> What is required: Within the listing, each line that has the string "target" should be copied.
*** Opening Data for review ***
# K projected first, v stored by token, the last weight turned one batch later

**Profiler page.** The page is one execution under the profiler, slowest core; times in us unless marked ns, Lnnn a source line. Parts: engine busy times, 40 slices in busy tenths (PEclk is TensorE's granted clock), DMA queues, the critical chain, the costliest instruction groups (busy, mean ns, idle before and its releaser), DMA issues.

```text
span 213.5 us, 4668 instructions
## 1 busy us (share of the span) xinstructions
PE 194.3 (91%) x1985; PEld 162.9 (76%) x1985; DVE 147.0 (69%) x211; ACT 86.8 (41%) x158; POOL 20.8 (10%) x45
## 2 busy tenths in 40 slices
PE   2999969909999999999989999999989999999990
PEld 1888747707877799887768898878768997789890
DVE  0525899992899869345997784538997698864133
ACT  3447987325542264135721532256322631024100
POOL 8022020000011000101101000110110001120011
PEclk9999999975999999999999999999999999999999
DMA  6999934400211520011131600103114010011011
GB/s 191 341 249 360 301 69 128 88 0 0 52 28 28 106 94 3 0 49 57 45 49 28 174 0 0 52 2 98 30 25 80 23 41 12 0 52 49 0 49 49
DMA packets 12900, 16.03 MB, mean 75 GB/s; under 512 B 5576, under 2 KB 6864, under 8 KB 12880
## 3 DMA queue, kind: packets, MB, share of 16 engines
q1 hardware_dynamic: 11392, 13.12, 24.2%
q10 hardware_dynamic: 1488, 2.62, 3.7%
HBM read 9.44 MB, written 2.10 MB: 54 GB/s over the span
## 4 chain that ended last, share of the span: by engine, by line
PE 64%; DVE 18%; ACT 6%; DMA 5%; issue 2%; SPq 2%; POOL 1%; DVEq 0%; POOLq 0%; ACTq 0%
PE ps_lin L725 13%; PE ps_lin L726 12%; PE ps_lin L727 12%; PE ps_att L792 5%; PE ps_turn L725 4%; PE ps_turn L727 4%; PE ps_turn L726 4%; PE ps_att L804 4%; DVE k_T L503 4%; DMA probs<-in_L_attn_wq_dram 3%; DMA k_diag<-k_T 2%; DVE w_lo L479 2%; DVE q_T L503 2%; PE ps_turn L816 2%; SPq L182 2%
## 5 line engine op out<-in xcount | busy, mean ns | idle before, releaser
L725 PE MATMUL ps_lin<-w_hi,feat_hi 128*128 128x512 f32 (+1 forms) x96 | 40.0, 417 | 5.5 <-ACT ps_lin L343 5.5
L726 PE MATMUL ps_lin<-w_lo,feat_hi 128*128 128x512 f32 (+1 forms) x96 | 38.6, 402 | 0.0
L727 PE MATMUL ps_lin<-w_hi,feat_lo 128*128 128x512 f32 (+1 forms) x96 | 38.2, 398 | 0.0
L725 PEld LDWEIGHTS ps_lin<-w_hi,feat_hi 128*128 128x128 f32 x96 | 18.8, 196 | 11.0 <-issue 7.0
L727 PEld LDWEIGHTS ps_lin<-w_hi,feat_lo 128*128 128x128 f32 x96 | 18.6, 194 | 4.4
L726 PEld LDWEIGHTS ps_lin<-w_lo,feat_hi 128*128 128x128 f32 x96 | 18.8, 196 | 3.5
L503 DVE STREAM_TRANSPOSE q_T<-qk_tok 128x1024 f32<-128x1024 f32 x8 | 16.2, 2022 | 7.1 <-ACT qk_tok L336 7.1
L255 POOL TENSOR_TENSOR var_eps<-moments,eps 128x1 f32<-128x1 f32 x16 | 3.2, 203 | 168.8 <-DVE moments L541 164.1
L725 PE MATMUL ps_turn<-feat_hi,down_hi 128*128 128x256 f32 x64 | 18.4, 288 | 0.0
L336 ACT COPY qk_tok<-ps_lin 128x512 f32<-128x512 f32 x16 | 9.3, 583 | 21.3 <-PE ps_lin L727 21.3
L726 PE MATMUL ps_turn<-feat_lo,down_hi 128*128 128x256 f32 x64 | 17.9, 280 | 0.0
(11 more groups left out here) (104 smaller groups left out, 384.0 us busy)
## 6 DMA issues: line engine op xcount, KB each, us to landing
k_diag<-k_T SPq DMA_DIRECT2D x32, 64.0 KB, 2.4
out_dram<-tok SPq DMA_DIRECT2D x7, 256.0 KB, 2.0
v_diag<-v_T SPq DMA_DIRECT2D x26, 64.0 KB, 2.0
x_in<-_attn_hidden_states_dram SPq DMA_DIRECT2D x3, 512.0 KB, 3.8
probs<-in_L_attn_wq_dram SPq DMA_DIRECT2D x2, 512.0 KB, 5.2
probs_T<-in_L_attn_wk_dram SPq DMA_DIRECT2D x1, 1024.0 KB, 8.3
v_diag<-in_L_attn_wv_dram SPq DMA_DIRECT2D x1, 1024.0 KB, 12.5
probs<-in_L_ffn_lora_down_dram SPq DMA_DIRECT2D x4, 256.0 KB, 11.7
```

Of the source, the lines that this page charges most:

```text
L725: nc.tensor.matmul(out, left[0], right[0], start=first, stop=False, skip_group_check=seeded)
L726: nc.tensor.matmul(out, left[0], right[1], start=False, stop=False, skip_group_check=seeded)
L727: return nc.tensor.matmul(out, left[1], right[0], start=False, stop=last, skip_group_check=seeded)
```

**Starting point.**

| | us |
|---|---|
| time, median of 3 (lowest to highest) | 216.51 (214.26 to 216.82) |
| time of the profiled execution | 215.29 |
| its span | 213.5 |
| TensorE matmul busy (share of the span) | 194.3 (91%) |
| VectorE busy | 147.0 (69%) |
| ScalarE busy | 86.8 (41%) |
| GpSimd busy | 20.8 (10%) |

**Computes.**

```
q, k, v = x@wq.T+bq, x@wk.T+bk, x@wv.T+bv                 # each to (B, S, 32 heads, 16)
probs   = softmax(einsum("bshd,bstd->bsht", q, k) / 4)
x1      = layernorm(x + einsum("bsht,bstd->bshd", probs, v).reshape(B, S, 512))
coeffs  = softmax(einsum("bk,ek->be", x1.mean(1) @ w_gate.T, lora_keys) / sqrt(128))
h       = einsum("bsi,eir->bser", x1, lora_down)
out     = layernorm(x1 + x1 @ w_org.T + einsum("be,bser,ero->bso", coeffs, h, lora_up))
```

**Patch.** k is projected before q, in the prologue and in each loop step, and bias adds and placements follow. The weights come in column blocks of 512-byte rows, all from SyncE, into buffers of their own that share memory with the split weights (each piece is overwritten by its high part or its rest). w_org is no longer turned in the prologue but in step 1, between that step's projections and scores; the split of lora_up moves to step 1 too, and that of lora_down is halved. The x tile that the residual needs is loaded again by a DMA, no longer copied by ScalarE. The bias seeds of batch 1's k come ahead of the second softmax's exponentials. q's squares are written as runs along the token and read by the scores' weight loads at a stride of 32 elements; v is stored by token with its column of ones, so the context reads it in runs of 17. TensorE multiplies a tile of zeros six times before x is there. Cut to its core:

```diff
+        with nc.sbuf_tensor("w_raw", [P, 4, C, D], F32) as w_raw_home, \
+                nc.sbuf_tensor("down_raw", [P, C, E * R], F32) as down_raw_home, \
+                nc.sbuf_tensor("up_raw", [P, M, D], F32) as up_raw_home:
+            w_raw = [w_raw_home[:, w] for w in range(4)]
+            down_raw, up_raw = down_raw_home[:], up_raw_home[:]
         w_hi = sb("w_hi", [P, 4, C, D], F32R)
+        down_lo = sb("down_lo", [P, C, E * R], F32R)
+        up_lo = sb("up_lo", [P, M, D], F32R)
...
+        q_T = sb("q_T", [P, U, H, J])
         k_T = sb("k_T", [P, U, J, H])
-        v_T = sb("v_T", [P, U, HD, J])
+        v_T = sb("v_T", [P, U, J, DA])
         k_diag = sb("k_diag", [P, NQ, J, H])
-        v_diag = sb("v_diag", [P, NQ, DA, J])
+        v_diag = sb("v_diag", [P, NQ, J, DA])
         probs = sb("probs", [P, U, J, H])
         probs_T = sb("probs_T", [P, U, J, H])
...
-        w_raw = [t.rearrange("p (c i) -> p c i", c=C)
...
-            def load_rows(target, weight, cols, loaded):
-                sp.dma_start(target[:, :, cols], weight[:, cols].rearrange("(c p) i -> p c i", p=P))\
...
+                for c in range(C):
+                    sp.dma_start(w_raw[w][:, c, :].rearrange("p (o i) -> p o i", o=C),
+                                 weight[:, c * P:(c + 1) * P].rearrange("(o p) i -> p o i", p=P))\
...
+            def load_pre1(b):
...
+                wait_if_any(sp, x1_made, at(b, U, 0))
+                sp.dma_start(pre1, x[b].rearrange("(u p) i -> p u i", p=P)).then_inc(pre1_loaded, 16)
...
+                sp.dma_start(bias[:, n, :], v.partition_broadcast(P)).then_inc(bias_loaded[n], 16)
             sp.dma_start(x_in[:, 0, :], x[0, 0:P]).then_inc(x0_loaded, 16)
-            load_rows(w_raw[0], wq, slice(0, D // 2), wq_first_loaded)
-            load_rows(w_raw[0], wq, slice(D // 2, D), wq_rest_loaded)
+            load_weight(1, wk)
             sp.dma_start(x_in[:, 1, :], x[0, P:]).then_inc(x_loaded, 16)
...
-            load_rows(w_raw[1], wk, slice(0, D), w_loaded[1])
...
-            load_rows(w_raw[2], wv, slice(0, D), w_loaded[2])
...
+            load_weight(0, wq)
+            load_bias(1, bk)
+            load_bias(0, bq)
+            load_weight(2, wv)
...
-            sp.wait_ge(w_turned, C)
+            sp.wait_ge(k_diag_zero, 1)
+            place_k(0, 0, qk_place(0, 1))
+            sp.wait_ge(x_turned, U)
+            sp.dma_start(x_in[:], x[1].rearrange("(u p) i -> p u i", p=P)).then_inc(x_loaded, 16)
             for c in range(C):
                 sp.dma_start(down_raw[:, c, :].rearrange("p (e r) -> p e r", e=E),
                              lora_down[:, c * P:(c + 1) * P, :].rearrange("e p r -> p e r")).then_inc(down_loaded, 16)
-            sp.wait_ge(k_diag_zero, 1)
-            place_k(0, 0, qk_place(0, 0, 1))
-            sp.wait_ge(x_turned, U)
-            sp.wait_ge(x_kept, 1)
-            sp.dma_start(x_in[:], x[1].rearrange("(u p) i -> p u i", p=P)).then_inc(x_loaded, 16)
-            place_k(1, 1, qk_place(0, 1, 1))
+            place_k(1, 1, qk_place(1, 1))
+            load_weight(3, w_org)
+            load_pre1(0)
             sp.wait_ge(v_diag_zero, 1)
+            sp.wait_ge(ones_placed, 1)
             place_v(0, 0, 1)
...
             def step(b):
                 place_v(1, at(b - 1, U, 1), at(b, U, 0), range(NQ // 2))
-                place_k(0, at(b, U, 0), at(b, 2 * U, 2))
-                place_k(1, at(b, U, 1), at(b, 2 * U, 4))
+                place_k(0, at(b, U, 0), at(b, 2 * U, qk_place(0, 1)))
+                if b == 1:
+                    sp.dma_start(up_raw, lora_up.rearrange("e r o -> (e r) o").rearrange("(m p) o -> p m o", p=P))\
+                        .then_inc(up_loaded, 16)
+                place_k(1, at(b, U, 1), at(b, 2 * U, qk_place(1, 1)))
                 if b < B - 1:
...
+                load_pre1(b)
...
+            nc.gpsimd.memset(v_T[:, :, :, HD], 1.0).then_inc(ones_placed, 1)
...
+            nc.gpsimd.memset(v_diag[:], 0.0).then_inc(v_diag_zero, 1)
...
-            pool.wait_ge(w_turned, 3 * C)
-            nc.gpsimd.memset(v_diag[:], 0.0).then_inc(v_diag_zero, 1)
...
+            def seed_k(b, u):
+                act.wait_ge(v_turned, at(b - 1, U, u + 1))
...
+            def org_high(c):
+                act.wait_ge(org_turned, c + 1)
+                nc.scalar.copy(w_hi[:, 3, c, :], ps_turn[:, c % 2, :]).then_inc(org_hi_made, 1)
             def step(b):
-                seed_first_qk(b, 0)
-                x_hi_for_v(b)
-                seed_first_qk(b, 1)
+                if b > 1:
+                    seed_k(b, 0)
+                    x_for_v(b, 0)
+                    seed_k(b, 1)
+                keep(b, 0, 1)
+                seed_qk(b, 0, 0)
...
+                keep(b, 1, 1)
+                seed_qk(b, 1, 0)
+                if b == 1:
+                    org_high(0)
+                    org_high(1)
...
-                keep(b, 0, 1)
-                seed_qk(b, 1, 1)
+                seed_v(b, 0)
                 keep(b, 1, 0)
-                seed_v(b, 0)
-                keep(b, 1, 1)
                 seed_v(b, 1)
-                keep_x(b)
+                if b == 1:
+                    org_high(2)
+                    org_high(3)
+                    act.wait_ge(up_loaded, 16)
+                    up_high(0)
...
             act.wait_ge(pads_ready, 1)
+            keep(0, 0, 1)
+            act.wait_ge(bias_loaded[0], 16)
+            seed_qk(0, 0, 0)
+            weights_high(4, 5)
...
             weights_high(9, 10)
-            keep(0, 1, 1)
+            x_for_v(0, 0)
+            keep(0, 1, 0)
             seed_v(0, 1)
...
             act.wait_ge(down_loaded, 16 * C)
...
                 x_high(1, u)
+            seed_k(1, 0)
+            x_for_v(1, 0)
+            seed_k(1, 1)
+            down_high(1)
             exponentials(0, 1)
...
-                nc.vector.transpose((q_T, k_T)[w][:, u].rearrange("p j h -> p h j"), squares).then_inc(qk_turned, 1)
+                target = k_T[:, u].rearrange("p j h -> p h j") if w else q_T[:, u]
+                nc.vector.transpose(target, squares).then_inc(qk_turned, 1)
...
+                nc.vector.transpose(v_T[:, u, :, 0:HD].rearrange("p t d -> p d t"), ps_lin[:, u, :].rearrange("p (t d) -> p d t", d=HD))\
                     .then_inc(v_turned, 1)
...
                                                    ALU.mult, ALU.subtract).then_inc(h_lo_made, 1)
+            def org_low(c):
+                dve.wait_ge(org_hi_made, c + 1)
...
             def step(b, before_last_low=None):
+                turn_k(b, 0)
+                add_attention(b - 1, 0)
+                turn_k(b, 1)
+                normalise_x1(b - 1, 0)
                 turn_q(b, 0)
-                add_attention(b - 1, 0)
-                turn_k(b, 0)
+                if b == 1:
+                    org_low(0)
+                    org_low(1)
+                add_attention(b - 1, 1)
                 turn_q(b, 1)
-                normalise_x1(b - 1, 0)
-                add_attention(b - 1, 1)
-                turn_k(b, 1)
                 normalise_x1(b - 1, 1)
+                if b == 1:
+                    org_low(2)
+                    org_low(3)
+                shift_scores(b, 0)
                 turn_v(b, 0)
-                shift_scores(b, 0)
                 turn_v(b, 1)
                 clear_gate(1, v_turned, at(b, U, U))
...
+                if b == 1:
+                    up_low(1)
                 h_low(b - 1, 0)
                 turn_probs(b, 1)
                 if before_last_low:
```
*** Closing Data for review ***
> Solution to this task:
-            def load_rows(target, weight, cols, loaded):
-                sp.dma_start(target[:, :, cols], weight[:, cols].rearrange("(c p) i -> p c i", p=P))\
+                target = k_T[:, u].rearrange("p j h -> p h j") if w else q_T[:, u]
+                nc.vector.transpose(target, squares).then_inc(qk_turned, 1)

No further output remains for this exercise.